7 Comments
User's avatar
Jaisurya Prabakaran's avatar

Well explained 💯🔥

Yaroslav Bulatov's avatar

I like the differential equations view. People tend to add a disclaimed that it's the "small step size limit", but turns out this approximation works quite well even for large step size in high dimensions. Step size is bounded by largest eigenvalue, but if most of the mass comes from remaining dimensions, the "large" step size is actually quite small.
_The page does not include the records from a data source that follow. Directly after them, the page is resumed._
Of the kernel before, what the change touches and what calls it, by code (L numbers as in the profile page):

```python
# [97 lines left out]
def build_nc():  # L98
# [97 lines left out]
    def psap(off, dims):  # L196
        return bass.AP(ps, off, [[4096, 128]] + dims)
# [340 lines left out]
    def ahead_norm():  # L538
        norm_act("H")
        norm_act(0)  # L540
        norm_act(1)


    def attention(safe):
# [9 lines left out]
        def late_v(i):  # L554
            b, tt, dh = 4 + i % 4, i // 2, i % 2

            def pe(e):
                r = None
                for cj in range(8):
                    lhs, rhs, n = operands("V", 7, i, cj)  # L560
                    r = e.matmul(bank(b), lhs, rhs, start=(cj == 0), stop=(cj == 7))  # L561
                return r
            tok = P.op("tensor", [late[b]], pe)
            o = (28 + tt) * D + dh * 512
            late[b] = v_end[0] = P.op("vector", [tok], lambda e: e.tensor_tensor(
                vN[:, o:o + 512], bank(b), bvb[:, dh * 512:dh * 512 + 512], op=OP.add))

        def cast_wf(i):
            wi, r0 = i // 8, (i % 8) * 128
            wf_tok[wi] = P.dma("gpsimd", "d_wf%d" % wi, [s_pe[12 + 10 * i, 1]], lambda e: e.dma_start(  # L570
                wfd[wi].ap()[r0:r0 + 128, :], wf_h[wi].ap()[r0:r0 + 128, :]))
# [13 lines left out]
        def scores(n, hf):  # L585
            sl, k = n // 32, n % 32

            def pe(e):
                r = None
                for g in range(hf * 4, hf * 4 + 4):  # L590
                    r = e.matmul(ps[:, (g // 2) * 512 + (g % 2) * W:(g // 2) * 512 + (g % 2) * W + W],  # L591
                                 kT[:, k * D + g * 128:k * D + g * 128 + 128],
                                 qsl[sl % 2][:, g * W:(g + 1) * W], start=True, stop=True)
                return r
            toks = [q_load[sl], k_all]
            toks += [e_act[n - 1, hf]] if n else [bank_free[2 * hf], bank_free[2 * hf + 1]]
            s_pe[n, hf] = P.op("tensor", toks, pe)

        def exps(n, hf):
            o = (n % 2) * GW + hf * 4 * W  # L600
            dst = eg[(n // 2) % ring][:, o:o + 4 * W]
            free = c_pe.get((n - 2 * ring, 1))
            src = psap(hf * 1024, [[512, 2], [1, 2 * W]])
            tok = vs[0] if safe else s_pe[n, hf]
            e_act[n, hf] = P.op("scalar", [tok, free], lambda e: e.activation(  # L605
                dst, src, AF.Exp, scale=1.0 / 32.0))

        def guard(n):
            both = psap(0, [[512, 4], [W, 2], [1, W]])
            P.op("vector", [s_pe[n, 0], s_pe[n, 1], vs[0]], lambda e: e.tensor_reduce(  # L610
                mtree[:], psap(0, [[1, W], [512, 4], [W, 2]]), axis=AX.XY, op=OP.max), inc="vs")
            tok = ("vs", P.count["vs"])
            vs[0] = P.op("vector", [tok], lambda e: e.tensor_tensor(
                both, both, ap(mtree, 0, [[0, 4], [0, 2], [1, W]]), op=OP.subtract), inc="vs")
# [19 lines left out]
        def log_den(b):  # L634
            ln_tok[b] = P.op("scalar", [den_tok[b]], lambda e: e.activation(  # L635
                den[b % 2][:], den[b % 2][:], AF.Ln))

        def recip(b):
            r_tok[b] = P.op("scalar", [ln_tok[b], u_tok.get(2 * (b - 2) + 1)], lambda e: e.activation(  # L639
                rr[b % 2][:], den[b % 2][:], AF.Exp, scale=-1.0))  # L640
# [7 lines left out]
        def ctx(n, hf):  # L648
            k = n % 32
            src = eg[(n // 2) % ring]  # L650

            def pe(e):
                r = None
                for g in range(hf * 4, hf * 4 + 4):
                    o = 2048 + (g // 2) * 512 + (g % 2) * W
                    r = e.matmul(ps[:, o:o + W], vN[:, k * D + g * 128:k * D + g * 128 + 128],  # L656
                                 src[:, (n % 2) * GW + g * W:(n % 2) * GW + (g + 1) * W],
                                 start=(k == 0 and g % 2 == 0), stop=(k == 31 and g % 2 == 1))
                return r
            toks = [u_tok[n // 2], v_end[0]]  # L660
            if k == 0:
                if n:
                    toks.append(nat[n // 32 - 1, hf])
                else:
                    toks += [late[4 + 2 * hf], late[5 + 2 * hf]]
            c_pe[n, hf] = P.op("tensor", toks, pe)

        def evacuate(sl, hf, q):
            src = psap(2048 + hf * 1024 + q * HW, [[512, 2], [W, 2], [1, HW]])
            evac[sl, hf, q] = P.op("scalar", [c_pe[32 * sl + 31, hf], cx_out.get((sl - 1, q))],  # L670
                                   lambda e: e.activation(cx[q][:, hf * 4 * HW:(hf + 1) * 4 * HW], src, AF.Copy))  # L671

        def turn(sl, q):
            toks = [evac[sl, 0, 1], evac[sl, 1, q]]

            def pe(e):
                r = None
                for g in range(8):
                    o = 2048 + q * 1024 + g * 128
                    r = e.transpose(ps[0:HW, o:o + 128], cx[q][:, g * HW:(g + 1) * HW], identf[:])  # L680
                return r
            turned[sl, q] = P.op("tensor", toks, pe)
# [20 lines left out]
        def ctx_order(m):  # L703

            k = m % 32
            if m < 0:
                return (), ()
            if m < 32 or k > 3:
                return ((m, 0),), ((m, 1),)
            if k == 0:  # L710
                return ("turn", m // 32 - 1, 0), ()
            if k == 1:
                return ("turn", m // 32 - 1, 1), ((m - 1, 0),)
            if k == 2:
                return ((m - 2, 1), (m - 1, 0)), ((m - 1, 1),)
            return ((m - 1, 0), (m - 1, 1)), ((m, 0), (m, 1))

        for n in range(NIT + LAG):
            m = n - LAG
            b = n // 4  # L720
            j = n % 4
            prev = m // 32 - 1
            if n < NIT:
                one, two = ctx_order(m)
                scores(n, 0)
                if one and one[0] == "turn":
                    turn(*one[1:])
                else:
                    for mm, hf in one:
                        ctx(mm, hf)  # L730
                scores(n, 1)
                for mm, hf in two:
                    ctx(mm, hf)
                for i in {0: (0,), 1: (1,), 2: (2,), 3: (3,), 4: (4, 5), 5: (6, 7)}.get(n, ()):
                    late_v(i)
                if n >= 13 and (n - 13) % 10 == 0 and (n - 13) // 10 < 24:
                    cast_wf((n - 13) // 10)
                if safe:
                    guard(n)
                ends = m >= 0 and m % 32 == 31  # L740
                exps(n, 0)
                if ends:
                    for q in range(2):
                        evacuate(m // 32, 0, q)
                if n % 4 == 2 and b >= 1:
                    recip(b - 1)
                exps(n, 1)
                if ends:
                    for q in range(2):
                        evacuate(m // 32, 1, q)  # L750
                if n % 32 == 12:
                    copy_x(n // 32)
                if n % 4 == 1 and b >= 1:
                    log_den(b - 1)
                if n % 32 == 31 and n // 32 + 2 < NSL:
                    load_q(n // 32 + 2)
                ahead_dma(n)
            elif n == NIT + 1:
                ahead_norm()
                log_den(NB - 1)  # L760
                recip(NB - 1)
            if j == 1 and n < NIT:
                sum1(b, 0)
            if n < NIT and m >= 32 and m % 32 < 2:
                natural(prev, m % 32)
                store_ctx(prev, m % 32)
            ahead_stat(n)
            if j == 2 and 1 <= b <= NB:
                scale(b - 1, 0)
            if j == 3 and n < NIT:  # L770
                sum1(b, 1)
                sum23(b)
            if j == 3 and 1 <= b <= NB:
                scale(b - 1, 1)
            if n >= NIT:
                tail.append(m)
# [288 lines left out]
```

I did some visualizations on this a while back https://machine-learning-etc.ghost.io/gradient-descent-linear-update/

Tivadar Danka's avatar

Really cool visualizations, thanks for sharing!

Un Poeta's avatar

I think there's a typo in the derivative definition: isn't the limit supposed to go to zero?

Tivadar Danka's avatar

Thanks, you are correct! Fixing it now.

Rabin Adhikari's avatar

I didn't get how you reached to the equations for the `monotonicity describes long-term behavior`.

Tivadar Danka's avatar

This is not a trivial step, it involves an argument using the Picard-Lindelöf theorem about the existence and uniqueness of IVP solutions. Gist is, if x(t) is, say, increasing and bounded, than it must have an asymptotic limit. In turn, the limit must be an equilibrium solution, as guaranteed by the Picard-Lindelöf theorem.

I omitted the technical details, because this is quite an intuitive result, and the Picard-Lindelöf theorem is way out of the article's scope.